Responding to a question, Albert Einstein, the German-born physicist who won the 1921 Nobel Prize for Physics, predicted rather ominously: “I do not know with what weapons World War III will be fought, but World War IV will be fought with sticks and stones.”

Einstein, who regretted the marginal role he played in the creation of the atomic bomb, was implicit in his warning of a world going back to a pre-historic stone age– in case it is annihilated by nuclear weapons in a third world war.

With the treaty on the prohibition of nuclear weapons (TPNW) receiving its 50th ratification last week, and scheduled to go into force in 90 days, there is a lingering fear as to the effectiveness of these treaties, particularly when the world’s nine nuclear powers stand defiant or are openly violating these treaties.
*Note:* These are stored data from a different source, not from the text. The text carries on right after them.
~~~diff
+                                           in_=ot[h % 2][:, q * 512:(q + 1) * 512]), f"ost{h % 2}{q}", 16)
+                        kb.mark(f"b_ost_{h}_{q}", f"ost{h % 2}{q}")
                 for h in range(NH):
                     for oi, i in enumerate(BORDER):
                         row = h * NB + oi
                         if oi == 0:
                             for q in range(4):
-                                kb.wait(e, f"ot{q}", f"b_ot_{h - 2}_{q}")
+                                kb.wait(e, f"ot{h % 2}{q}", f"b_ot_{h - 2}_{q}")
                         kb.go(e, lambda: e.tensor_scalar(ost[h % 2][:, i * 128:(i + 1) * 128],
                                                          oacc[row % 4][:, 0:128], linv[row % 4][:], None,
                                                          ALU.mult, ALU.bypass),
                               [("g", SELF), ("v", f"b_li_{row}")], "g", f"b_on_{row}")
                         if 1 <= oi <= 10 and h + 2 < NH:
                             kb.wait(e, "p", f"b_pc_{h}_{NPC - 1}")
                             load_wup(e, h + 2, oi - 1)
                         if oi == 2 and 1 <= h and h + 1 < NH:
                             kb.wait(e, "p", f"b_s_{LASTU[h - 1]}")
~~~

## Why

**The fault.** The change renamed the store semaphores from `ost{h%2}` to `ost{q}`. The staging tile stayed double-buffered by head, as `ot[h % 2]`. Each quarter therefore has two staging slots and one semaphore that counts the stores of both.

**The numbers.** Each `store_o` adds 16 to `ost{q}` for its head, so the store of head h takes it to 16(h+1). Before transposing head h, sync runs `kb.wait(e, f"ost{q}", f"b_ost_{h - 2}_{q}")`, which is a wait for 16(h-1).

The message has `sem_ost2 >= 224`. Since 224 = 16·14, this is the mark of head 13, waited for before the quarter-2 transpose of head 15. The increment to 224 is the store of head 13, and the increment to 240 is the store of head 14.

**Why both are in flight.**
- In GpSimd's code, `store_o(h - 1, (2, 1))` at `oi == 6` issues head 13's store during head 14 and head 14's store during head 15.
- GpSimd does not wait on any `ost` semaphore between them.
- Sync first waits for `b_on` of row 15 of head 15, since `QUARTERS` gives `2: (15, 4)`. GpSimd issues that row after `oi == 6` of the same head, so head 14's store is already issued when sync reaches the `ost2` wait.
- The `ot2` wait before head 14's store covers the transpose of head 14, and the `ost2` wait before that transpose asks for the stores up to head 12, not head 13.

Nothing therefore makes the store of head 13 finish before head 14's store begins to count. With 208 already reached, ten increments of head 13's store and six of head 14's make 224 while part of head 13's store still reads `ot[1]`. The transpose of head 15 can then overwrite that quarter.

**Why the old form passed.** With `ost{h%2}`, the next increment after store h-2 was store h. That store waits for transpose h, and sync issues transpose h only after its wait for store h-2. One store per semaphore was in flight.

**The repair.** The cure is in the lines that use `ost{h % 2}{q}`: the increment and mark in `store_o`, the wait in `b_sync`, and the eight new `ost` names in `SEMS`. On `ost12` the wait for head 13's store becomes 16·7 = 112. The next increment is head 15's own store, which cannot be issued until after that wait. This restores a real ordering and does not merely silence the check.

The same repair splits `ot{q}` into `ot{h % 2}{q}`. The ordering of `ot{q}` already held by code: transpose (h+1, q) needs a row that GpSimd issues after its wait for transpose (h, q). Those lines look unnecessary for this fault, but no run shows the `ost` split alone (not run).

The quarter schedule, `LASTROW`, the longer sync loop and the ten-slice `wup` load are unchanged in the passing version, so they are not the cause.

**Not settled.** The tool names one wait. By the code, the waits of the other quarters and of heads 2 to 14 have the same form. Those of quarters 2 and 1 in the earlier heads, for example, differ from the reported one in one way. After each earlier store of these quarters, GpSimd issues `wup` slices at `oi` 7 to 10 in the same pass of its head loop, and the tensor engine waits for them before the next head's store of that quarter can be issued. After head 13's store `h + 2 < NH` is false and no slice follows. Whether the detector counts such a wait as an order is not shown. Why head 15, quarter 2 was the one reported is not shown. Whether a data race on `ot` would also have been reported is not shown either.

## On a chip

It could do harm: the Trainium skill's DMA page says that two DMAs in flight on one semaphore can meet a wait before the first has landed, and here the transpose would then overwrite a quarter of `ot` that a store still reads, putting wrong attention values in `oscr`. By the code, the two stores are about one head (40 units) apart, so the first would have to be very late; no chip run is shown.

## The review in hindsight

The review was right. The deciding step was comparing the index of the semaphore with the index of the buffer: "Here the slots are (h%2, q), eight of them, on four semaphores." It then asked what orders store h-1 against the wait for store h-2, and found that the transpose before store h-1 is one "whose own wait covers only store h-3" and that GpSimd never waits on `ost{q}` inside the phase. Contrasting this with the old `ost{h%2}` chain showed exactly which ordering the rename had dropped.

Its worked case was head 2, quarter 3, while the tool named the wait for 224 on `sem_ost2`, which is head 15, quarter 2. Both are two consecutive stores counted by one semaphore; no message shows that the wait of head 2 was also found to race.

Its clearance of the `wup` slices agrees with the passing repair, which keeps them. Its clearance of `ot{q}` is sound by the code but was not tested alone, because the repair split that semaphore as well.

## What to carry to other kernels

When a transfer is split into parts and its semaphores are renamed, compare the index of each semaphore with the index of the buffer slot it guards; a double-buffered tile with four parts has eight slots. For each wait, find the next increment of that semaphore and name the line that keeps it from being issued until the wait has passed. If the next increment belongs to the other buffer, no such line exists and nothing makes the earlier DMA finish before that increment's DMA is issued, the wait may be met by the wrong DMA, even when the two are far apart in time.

The slew of anti-nuclear treaties has, undoubtedly, acted as a deterrent against a nuclear war since the devastation caused by the US bombing of Hiroshima and Nagasaki which killed between 129,000 and 226,000 people back in 1945.

Paradoxically, there is also an often-quoted near-truism that “nuclear weapons have done more for world peace than any peace treaty”—as most nuclear powers have affirmed “no first use of nuclear weapons”.
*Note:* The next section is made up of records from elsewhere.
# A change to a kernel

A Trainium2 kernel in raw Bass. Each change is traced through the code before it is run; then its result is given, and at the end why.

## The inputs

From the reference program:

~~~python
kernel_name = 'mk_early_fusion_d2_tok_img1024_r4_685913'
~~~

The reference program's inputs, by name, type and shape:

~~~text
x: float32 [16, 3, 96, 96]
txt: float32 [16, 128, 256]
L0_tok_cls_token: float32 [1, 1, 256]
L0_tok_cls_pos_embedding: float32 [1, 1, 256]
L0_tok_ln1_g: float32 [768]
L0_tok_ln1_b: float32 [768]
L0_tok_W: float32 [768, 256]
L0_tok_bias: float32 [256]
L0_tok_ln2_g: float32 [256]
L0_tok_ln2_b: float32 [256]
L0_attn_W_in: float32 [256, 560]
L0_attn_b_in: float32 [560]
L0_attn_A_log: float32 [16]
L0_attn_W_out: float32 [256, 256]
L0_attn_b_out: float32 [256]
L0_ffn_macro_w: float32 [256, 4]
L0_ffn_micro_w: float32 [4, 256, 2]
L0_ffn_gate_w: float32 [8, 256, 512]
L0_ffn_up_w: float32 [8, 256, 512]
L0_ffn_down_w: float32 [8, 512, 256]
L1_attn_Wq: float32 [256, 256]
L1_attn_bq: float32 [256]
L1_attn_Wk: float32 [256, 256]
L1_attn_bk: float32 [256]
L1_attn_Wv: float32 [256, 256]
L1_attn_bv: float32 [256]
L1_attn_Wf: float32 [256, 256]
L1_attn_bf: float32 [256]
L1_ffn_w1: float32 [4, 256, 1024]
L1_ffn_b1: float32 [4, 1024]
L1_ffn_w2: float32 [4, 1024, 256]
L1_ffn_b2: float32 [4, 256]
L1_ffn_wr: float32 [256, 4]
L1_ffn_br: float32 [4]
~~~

Still, it did not prevent the emergence of four new nuclear powers since the 1970s—India, Pakistan, North Korea and Israel (which has officially refused to admit its nuclear status)—even as four countries de-nuclearized, including South Africa which disassembled its arsenal while Belarus, Kazakhstan and Ukraine repatriated their weapons to Russia.
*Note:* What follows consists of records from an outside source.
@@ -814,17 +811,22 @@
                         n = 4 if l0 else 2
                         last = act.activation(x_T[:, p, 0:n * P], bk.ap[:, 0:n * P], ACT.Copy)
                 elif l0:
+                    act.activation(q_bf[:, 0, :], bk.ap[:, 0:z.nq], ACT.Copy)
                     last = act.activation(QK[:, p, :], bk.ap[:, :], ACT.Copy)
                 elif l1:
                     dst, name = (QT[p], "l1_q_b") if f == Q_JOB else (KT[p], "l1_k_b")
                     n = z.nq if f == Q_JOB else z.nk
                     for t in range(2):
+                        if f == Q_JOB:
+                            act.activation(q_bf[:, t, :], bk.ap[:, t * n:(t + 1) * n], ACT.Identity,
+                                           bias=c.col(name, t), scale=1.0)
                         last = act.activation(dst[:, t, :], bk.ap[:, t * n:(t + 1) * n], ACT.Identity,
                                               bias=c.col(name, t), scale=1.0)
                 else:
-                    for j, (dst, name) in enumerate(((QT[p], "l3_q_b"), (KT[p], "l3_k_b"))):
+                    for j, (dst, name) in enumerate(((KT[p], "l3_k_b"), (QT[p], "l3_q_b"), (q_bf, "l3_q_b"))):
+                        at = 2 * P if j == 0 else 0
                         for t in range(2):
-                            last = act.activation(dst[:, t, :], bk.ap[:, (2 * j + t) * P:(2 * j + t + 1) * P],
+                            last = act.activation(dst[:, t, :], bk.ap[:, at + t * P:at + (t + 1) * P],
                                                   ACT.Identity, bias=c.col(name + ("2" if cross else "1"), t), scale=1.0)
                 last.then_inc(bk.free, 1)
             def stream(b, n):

And despite these treaties, the world’s major nuclear powers, particularly the US, UK, China, France and Russia, who are also veto-wielding permanent members of the UN Security Council, have continued to modernize their weapons.

According to the London Economist, the US alone has spent over $348 billion in a decade-long modernization programme followed by the UK, France, Russia and China.

“In short, there has been no attempt to reduce the role of nuclear weapons in the military and security doctrines of the five permanent members of the UN Security Council despite their commitments under the NPT”, said the Economist back in 2015.

There are also reports that some of the Middle Eastern countries, including Iran, Saudi Arabia and Egypt, are harbouring intentions of developing weapons perhaps in a distant future.

So, how far are we from the longstanding struggle for a nuclear-weapons-free world? Is this an achievable goal or a political fantasy?

According to an Associated Press (AP) story last week, the Trump administration has sent a letter to governments, that have either signed or ratified the treaty, telling them: “Although we recognize your sovereign right to ratify or accede to the TPNW, we believe that you have made a strategic error.”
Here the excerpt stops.